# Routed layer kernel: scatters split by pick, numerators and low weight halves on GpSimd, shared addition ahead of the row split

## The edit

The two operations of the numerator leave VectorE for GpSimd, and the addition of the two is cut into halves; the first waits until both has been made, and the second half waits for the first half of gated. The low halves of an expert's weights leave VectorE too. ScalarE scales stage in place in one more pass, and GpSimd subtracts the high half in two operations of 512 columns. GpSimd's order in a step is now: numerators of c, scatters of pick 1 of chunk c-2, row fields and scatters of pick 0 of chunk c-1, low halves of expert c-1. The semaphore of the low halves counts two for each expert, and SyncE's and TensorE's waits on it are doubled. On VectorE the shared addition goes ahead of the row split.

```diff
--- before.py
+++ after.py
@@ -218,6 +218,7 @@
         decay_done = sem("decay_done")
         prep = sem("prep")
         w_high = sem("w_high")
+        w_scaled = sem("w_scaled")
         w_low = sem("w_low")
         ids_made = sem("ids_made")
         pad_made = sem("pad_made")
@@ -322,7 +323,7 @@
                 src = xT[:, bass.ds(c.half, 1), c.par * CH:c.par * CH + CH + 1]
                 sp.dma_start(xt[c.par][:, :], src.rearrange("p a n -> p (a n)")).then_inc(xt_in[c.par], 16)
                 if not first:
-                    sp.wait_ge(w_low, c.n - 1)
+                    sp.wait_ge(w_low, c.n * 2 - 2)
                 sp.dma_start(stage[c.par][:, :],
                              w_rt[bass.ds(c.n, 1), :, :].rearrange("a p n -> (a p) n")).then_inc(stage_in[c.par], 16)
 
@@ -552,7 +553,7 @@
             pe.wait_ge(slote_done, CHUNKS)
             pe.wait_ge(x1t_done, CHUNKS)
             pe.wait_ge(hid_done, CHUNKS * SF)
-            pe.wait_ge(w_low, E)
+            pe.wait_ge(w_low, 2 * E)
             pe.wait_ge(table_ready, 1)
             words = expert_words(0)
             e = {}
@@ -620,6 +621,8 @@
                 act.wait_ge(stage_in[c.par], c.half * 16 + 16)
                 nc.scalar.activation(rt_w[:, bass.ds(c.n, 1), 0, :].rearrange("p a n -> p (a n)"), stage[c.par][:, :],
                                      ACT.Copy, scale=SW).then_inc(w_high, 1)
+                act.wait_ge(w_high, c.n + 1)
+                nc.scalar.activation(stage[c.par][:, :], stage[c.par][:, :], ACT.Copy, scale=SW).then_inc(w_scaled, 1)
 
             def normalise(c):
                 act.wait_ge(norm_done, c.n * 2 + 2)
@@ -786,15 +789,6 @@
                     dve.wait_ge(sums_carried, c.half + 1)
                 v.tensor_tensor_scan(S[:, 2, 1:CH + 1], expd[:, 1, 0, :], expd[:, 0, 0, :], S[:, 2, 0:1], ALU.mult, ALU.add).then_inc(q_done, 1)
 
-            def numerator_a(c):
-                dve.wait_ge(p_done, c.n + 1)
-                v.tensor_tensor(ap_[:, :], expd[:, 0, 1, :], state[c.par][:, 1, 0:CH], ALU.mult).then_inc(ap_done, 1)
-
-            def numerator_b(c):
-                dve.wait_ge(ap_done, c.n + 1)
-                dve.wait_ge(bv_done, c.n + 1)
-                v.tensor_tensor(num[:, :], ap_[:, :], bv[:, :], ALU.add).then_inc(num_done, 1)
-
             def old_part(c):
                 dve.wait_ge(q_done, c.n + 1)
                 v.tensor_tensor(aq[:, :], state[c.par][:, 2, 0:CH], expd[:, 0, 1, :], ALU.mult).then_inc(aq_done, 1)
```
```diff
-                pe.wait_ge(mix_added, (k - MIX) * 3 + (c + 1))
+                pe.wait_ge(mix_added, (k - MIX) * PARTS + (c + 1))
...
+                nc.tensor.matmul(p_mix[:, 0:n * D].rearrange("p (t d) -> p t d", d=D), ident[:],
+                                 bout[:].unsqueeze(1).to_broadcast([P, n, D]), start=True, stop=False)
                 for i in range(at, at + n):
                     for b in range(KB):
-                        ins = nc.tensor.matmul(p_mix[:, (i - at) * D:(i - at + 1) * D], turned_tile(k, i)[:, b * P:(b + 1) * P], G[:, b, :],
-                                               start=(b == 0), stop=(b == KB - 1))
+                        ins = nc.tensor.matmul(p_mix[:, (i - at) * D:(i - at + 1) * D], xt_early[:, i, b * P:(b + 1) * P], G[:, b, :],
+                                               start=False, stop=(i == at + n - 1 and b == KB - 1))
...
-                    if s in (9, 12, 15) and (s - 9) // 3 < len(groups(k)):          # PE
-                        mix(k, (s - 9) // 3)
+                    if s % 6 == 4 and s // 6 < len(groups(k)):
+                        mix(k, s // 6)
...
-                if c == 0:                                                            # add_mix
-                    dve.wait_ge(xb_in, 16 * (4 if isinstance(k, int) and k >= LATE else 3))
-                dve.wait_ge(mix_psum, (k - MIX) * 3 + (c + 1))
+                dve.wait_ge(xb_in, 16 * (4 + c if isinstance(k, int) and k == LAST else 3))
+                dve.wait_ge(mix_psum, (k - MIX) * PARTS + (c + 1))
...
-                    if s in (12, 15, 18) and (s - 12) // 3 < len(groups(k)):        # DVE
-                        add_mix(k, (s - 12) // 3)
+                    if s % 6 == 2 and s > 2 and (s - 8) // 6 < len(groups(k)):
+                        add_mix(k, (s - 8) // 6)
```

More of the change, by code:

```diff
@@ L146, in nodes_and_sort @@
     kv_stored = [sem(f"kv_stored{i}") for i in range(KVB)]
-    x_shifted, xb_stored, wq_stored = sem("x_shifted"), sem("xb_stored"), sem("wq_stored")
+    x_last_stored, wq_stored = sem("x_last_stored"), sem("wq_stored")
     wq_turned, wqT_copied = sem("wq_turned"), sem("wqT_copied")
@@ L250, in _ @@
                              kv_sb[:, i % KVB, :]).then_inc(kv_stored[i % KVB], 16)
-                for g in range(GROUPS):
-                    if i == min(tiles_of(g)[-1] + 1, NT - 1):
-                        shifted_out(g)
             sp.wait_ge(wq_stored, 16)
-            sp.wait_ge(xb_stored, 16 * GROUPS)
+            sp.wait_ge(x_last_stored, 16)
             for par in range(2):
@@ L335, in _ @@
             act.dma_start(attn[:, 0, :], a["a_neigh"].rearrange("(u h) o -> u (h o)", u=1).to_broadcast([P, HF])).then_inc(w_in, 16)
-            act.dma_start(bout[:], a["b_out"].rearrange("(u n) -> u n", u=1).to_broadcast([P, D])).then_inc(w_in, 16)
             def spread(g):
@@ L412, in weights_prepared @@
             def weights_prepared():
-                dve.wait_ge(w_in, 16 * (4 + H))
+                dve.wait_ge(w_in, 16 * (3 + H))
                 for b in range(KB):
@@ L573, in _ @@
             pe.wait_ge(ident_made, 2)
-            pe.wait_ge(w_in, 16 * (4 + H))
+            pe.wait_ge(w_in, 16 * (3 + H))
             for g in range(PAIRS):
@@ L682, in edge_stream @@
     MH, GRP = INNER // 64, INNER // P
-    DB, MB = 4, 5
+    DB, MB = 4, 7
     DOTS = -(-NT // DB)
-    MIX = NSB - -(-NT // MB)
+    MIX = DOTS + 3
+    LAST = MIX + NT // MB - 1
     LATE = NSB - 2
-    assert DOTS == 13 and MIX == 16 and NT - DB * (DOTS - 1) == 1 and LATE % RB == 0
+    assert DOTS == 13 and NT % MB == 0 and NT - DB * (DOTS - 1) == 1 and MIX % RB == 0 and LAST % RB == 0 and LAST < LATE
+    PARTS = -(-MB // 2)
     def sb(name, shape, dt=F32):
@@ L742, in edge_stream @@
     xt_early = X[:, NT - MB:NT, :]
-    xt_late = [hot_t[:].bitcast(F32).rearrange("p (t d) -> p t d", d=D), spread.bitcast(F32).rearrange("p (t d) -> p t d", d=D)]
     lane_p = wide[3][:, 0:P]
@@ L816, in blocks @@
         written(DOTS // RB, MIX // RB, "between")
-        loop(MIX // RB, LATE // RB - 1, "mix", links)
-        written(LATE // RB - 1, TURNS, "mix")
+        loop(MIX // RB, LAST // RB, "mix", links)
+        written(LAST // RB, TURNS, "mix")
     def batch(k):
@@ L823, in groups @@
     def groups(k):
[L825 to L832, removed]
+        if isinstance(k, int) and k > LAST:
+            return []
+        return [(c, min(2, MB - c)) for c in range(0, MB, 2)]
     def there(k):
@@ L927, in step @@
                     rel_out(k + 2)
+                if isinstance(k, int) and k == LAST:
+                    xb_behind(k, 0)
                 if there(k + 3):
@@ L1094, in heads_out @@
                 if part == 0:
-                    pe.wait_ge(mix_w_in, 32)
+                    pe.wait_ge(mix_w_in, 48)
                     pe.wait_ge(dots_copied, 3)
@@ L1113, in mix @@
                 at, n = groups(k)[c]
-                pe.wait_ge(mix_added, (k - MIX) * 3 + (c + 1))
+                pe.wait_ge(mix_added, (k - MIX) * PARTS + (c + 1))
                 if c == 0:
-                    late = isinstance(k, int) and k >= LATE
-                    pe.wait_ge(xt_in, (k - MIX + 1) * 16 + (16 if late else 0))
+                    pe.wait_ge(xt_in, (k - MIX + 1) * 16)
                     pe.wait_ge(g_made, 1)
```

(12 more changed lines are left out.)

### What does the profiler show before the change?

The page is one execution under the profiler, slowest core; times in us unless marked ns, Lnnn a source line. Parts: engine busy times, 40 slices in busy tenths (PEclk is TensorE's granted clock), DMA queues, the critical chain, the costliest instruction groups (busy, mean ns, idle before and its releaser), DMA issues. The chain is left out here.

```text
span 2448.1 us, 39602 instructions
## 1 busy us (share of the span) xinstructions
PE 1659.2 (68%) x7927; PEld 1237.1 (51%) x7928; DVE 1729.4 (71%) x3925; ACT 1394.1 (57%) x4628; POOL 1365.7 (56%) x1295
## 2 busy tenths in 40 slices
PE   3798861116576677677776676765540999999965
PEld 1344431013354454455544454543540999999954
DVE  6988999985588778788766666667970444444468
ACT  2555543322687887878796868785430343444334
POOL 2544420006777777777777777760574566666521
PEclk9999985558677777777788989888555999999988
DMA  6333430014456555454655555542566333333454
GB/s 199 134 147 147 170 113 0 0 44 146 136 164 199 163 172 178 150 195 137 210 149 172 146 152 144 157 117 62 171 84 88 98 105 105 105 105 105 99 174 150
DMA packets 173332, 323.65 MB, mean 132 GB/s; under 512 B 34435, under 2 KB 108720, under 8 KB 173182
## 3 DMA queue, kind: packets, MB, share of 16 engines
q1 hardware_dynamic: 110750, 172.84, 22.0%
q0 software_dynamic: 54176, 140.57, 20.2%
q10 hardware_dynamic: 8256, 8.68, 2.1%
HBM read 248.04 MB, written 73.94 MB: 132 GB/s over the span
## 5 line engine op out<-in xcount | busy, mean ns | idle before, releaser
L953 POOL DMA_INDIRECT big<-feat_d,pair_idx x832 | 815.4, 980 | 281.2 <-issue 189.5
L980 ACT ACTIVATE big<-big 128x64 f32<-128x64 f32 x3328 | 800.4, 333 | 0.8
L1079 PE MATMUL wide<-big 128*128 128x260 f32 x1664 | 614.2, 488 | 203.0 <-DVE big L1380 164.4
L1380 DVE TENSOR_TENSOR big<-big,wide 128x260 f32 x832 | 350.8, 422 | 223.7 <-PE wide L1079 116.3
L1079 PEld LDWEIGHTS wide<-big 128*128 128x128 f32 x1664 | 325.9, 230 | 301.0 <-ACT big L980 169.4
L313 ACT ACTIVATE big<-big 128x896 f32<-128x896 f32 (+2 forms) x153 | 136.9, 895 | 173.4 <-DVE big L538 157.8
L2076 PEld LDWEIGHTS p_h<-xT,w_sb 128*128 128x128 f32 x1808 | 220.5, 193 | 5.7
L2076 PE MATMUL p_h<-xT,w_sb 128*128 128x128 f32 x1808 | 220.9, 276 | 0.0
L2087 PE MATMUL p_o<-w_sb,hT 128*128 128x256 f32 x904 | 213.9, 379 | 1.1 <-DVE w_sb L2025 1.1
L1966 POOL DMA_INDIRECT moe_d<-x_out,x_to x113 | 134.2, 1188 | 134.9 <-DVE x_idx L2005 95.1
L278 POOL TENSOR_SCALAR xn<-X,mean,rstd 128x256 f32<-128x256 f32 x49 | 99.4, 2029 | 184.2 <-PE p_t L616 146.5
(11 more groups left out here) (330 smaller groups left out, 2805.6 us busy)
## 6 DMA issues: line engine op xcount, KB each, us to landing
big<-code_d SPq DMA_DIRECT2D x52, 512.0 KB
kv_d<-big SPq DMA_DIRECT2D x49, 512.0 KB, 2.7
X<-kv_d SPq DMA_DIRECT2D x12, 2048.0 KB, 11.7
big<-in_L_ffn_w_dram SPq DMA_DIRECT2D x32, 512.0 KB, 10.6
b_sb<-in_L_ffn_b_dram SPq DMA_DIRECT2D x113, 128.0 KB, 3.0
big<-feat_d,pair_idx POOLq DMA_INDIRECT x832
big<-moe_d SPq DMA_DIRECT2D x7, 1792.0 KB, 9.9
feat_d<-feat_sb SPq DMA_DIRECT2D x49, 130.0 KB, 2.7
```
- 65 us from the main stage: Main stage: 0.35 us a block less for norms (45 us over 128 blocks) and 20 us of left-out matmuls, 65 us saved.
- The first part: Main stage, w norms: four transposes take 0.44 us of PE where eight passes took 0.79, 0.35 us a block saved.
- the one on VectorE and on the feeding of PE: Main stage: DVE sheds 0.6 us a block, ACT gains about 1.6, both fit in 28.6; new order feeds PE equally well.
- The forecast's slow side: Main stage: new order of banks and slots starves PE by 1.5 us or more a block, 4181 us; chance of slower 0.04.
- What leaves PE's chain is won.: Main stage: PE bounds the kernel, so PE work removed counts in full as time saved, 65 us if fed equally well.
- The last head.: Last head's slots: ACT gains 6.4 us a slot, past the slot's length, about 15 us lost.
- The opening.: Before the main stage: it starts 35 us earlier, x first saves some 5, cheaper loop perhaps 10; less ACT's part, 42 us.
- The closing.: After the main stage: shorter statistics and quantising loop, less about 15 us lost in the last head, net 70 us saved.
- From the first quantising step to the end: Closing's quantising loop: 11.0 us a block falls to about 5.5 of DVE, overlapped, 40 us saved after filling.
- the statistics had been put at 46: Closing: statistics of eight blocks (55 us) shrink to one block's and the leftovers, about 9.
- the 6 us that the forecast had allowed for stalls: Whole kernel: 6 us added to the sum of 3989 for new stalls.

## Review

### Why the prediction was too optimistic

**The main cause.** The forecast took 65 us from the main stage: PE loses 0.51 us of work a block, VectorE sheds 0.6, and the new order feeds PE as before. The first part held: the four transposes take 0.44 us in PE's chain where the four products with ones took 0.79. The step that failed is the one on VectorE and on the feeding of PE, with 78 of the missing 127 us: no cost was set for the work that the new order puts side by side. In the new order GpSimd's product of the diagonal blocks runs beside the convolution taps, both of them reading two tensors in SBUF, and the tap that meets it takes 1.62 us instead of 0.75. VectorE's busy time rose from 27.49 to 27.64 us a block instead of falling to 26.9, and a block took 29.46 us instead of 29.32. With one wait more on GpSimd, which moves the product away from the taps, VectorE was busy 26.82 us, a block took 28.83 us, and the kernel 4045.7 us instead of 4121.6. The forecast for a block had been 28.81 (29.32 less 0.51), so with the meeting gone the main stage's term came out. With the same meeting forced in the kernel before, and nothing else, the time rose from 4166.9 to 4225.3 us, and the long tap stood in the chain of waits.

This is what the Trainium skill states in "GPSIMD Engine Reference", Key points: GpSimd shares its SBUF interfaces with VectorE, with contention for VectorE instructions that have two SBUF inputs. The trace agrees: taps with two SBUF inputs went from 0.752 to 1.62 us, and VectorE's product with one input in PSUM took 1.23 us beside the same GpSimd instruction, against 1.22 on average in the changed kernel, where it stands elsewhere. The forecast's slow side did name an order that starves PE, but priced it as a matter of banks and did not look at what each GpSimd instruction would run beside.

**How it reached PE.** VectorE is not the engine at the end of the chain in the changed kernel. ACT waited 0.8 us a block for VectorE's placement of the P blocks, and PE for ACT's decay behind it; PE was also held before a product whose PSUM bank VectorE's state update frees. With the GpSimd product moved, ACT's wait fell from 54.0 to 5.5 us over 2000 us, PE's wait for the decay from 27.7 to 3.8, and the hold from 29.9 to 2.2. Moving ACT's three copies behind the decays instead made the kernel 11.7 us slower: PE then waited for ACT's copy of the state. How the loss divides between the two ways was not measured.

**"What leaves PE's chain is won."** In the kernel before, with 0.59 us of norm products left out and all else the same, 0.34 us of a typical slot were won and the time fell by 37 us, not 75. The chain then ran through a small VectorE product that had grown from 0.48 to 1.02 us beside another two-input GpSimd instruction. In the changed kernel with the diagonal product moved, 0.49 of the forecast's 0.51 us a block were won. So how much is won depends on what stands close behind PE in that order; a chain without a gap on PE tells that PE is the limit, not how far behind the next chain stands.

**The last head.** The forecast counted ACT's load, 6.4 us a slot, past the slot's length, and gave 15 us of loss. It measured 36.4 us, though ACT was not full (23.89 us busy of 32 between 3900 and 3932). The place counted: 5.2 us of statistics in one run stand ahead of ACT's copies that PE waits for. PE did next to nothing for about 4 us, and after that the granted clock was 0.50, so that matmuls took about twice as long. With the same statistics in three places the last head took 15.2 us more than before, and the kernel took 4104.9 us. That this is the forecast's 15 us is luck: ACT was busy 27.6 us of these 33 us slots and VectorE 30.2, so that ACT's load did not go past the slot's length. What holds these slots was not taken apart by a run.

==============================

▶ **PROBLEM DESCRIPTION**: Please find each line in the records above that holds the word "links", and copy it.

▶ **YOUR SOLUTION**:
-        loop(MIX // RB, LATE // RB - 1, "mix", links)
+        loop(MIX // RB, LAST // RB, "mix", links)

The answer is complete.